Machine Learning Engineer, AWS Supply Chain
Job ID: 2703671 | Amazon Web Services, Inc.
AWS Applications and Higher Level Abstractions (Apps) provides horizontal and industry vertical applications for business users with the same on-demand scalability, reliability, pay-as-you-go pricing, and machine learning expertise that drive AWS services. The AWS Applications group includes services such as Amazon Connect (a cost-effective cloud contact center), our End User Computing (including Amazon Workspaces, AppStream, etc.), Marketing Tech (Amazon Pinpoint), and Autonomous Checkout and Biometric Identity Services (Just Walk Out, Amazon One) for retail, sports, travel, and other verticals.
Amazon Web Services (AWS) offers a broad set of global compute, storage, database, analytics, application, and deployment services that help organizations move faster, lower IT costs, and scale applications. These services are trusted by the largest enterprises and the hottest start-ups to power a wide variety of workloads including web and mobile applications, data processing and warehousing, storage, archive, and many others.
AWS Applications is building services in Supply Chain Management and is looking for a Machine Learning Engineer (MLE) to work on next generation supply chain systems including demand planning, supply planning and sustainability which will be used by our customers across a wide range of industries.
We operate a fast growing business and our journey has only started. Our mission is to build the most efficient and optimal supply chain software on the planet, using our science and technology as our biggest advantage. We aim to leverage cutting edge technologies in optimization, operations research, and machine learning to grow our businesses.

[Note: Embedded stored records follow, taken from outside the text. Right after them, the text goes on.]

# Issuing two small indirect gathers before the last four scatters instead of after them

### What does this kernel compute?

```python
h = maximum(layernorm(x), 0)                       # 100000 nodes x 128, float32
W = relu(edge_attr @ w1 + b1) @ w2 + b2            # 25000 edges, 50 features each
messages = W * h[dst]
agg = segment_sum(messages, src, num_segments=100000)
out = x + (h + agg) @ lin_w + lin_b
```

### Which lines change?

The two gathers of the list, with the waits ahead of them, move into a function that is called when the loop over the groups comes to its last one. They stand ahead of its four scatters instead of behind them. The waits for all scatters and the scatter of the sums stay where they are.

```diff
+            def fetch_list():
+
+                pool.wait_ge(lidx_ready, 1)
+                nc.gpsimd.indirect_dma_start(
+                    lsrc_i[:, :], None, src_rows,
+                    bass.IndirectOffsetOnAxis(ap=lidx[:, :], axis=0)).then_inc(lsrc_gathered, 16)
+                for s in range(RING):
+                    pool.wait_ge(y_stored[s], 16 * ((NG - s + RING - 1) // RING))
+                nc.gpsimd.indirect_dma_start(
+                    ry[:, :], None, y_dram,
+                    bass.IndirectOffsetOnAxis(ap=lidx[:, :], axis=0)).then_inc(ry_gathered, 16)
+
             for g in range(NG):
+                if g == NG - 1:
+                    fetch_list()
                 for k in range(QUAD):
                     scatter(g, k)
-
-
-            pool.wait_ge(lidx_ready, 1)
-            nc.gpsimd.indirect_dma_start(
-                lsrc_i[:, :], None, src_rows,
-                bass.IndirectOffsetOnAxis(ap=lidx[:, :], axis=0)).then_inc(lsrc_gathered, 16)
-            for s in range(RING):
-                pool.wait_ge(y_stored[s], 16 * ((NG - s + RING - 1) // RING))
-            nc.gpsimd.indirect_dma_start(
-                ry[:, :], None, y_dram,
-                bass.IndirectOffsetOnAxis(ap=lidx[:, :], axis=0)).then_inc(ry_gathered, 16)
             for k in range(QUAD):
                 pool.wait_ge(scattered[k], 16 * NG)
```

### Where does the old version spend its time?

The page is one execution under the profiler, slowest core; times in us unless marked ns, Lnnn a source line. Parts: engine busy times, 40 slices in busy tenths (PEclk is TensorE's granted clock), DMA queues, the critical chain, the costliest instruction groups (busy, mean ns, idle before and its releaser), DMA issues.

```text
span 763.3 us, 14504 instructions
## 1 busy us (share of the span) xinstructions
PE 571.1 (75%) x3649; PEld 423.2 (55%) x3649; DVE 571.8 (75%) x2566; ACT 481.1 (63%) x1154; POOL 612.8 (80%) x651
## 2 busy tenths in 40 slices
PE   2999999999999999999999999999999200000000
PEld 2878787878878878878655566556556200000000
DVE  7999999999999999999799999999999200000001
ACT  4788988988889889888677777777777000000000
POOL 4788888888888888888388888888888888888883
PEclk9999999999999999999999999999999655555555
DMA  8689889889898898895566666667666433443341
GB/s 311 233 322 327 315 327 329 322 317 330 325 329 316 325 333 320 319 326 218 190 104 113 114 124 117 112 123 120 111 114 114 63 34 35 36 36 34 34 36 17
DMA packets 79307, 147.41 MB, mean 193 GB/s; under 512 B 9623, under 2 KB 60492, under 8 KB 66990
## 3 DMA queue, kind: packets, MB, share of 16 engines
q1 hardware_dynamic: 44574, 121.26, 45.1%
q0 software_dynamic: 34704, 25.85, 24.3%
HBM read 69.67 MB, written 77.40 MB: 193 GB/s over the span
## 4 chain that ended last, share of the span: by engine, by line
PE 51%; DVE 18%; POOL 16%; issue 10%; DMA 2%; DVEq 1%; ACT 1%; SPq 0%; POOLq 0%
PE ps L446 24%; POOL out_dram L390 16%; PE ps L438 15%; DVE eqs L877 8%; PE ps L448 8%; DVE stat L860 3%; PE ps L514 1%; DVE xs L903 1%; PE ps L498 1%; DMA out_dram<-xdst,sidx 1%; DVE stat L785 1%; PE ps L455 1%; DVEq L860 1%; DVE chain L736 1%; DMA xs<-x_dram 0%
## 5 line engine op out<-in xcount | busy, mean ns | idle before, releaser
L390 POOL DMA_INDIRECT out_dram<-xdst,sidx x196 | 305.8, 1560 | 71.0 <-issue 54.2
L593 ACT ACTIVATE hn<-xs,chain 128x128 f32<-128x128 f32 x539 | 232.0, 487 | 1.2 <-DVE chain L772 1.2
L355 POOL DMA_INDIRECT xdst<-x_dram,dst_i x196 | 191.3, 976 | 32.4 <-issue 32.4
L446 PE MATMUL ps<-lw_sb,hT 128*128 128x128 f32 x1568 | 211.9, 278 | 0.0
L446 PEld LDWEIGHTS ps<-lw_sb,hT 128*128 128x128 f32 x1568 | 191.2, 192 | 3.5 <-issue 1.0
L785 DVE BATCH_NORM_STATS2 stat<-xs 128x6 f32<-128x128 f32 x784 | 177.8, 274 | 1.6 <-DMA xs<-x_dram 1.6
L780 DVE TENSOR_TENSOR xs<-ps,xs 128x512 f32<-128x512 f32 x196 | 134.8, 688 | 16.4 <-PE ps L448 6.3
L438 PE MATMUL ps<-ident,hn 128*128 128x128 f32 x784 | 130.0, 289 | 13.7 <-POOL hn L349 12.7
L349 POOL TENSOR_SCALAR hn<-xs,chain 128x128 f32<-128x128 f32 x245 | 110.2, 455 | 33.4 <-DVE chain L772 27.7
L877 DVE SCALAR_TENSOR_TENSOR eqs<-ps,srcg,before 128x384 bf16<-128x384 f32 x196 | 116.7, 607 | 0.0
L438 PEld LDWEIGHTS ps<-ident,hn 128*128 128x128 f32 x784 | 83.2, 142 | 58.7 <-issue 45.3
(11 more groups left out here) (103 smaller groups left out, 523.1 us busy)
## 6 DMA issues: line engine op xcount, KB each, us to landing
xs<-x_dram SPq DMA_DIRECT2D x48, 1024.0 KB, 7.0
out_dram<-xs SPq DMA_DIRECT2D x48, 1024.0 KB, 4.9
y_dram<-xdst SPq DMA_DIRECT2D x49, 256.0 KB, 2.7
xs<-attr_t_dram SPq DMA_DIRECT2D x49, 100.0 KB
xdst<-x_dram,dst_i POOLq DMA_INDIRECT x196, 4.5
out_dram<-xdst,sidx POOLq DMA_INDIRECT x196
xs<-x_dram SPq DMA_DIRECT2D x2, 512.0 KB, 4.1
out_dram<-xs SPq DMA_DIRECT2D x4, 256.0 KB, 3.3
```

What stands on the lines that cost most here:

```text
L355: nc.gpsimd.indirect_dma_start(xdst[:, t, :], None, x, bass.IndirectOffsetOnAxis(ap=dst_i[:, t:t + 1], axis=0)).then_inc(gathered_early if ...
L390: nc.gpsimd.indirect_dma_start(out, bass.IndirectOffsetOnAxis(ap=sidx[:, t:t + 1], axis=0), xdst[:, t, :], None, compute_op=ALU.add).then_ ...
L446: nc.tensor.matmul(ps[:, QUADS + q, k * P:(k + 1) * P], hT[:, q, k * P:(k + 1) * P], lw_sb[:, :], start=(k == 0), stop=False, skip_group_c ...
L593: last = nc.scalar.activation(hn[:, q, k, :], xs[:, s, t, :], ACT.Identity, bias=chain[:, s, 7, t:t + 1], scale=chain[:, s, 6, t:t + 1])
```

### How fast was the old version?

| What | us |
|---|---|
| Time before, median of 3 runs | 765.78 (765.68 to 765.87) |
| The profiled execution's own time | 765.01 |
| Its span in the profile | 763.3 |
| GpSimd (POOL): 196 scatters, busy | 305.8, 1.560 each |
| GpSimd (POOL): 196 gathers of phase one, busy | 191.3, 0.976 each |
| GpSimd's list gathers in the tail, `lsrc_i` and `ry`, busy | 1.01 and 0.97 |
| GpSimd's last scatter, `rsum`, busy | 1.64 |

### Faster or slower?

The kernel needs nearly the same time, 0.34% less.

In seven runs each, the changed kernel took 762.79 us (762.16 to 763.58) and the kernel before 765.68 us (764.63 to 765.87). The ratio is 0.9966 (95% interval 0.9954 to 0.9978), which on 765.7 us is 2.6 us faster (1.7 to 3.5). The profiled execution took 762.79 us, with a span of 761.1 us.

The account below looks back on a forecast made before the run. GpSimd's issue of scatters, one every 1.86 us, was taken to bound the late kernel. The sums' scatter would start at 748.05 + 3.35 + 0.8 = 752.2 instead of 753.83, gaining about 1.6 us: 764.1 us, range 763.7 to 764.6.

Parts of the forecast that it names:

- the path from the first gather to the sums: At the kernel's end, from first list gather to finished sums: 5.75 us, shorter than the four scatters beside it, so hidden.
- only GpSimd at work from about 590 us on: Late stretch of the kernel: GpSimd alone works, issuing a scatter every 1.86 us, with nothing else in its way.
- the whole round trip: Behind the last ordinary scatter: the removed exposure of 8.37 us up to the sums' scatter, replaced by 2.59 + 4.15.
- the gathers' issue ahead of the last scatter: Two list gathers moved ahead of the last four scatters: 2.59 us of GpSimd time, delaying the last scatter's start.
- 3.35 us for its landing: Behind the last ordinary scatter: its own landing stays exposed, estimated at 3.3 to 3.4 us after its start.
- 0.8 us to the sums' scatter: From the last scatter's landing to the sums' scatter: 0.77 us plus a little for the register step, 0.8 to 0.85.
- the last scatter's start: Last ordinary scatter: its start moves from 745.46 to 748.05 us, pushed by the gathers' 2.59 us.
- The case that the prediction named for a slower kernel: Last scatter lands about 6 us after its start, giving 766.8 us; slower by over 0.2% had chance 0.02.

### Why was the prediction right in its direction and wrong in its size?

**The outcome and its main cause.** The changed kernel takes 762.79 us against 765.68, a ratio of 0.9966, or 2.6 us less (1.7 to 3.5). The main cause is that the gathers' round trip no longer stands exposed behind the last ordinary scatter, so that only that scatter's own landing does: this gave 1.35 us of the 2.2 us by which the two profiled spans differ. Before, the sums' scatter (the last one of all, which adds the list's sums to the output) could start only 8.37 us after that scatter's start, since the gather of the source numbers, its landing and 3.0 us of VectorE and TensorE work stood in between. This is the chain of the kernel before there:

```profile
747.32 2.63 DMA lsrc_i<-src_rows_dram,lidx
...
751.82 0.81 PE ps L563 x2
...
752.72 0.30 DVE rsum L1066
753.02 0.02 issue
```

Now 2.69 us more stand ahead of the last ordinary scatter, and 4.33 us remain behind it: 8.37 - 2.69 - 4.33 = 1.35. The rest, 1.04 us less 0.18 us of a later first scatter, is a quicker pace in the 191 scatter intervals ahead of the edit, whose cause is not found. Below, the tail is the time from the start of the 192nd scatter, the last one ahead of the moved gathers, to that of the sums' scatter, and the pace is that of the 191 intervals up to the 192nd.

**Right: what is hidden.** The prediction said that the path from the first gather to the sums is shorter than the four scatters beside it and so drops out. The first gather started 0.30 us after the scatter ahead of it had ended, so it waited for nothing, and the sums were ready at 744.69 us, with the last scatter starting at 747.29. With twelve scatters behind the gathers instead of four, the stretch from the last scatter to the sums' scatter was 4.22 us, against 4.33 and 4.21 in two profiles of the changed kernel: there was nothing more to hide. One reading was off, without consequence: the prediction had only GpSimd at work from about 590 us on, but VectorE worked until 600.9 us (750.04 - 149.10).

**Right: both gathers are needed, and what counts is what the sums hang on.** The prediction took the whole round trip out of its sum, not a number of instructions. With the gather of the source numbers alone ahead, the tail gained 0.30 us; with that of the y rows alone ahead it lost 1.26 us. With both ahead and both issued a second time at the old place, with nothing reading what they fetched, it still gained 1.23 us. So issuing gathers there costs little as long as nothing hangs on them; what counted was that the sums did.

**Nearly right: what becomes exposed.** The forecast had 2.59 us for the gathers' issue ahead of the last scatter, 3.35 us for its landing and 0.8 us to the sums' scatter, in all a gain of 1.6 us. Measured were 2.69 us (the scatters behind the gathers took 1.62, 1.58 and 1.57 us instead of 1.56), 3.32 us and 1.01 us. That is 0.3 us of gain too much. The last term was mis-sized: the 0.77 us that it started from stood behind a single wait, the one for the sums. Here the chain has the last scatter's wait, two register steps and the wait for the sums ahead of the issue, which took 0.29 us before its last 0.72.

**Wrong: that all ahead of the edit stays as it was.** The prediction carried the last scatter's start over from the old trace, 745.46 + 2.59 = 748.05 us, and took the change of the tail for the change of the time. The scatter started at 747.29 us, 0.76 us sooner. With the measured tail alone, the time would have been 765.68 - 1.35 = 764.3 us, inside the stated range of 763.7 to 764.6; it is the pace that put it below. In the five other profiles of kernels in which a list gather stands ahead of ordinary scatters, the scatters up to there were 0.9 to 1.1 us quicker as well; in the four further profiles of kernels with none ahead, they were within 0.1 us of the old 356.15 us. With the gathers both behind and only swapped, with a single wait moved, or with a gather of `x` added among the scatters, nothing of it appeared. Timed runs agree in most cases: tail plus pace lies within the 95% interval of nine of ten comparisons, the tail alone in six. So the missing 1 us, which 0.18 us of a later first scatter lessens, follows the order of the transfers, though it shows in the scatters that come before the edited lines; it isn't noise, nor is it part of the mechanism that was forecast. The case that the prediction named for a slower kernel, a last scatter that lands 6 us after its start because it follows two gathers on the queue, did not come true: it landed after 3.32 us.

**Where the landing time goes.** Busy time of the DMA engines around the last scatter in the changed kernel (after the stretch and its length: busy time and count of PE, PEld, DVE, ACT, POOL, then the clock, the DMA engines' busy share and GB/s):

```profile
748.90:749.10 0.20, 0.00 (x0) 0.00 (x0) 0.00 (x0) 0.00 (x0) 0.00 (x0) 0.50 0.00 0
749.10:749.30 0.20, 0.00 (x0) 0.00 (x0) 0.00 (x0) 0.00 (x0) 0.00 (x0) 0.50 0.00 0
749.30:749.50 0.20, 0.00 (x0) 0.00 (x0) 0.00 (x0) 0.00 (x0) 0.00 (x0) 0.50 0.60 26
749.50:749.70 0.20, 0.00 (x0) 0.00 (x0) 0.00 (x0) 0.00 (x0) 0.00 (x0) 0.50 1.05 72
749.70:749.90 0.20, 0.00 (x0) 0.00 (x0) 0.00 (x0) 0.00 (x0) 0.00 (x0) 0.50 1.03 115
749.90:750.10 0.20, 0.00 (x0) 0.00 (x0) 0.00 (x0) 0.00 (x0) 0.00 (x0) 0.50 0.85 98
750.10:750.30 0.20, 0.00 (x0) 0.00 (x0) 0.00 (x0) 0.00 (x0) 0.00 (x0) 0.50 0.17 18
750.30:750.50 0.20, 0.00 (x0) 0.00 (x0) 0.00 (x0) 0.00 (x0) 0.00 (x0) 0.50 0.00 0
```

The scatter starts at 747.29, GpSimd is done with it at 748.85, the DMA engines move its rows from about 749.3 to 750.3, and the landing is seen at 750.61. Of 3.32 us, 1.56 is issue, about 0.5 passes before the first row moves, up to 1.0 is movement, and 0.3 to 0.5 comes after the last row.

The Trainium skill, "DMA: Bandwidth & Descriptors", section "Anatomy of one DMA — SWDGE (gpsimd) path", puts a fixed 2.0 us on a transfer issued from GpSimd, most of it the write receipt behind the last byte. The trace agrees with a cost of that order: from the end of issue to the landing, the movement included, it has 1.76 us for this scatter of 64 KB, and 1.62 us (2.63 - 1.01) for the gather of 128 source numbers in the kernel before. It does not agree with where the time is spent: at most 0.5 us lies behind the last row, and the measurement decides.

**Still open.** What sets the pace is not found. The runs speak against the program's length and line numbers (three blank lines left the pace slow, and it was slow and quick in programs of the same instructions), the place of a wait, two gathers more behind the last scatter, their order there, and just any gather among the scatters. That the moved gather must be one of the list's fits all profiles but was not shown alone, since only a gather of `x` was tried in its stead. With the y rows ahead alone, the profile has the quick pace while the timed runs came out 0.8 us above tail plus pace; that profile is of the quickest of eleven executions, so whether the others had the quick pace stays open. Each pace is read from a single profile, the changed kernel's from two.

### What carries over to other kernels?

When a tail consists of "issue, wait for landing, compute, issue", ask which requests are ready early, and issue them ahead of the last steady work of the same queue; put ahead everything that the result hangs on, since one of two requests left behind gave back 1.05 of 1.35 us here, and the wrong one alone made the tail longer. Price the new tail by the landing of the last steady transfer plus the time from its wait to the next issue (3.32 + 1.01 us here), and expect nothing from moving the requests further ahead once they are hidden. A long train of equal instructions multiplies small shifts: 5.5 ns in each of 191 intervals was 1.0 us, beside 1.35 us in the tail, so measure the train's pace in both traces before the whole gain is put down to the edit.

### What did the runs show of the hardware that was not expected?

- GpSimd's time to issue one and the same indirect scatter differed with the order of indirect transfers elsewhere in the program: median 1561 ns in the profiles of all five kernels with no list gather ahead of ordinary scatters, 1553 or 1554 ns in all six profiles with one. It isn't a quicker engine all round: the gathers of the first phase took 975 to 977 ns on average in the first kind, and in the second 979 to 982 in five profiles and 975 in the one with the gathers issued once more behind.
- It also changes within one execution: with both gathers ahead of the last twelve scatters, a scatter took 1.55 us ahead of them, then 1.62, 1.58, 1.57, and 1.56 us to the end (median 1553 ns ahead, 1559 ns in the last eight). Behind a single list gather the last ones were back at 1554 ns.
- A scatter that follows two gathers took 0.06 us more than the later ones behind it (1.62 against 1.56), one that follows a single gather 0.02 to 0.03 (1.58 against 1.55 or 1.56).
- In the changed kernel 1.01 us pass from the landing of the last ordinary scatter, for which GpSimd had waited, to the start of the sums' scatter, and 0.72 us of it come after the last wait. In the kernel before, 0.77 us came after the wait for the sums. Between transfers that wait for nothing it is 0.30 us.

As an MLE, you will help design, implement and deploy state-of-the-art models and solutions used by users worldwide. As part of your role you will regularly interact with applied scientists, data scientists, software engineering teams and business leadership. The focus of this role is to develop, and deploy models to improve state-of-the-art for time series. Our team is also working on an assistant solution allowing our users to ask data questions in natural language and get intelligent insights and exceptions.
Key job responsibilities
- Help define and partner with external teams on data strategy for training foundational models.
- Help support scientists on tooling including notebooks and training pipelines.
- Establish MLOps best practices and operations for the team.
BASIC QUALIFICATIONS
- 3+ years of non-internship professional software development experience
- 2+ years of non-internship design or architecture (design patterns, reliability and scaling) of new and existing systems experience
- Experience programming with at least one software programming language
- 2+ years of industrial experience with Machine learning systems and big data processing
- Experience working with cross-functional teams including communicating with other technical teams, product management, and senior management
PREFERRED QUALIFICATIONS
- 3+ years of full software development life cycle, including coding standards, code reviews, source control management, build processes, testing, and operations experience
- Bachelor's degree in computer science or equivalent
- Coursework in machine learning
- 2+ years of industrial experience with AWS Experience with building or customizing large language models.
- Java and Python experience
Amazon is committed to a diverse and inclusive workplace. Amazon is an equal opportunity employer and does not discriminate on the basis of race, national origin, gender, gender identity, sexual orientation, protected veteran status, disability, age, or other legally protected status.